• TO DO
In the listing below, look for "POOL" and copy every line that has it.

• SOURCE RECORDS

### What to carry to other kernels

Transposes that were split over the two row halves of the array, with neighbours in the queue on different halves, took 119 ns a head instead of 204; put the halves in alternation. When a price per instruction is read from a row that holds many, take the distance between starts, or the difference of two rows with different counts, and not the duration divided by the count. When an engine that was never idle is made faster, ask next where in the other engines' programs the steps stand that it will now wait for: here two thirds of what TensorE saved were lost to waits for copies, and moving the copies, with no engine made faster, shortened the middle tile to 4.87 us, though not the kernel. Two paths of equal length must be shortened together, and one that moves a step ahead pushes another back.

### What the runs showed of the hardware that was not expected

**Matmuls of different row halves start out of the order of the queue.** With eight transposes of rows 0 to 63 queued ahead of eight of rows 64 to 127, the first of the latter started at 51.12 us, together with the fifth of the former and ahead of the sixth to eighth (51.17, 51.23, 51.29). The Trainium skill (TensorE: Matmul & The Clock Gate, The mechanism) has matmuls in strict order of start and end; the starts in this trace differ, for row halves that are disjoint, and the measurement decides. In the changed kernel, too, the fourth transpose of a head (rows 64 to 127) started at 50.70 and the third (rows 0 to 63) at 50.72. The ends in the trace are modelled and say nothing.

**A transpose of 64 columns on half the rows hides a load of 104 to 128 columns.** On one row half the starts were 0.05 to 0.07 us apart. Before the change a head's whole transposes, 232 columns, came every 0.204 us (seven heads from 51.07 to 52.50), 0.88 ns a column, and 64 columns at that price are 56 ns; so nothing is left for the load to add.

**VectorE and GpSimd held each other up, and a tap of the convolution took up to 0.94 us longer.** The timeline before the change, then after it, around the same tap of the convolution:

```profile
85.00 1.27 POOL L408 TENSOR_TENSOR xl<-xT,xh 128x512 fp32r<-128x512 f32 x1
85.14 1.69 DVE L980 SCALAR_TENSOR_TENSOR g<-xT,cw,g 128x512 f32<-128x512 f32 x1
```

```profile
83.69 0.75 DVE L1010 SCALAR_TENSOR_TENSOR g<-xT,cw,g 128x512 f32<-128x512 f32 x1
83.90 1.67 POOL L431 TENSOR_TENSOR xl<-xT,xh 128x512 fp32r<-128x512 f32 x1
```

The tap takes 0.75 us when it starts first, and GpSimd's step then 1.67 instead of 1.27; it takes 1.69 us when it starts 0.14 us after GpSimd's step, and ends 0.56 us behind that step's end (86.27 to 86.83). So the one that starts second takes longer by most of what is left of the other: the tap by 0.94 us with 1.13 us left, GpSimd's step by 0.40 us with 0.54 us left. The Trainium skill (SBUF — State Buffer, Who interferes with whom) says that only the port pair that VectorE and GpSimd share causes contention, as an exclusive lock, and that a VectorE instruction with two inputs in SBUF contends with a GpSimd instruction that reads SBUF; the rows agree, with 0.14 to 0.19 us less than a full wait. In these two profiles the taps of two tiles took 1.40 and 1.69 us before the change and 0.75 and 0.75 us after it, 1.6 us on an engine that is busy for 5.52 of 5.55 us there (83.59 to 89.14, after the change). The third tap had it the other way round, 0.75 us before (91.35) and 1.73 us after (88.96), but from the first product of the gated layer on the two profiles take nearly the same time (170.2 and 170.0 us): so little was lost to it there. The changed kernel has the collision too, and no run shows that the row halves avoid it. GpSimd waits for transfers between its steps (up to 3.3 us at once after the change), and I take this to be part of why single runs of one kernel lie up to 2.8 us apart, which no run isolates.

• REPLY
85.00 1.27 POOL L408 TENSOR_TENSOR xl<-xT,xh 128x512 fp32r<-128x512 f32 x1
83.90 1.67 POOL L431 TENSOR_TENSOR xl<-xT,xh 128x512 fp32r<-128x512 f32 x1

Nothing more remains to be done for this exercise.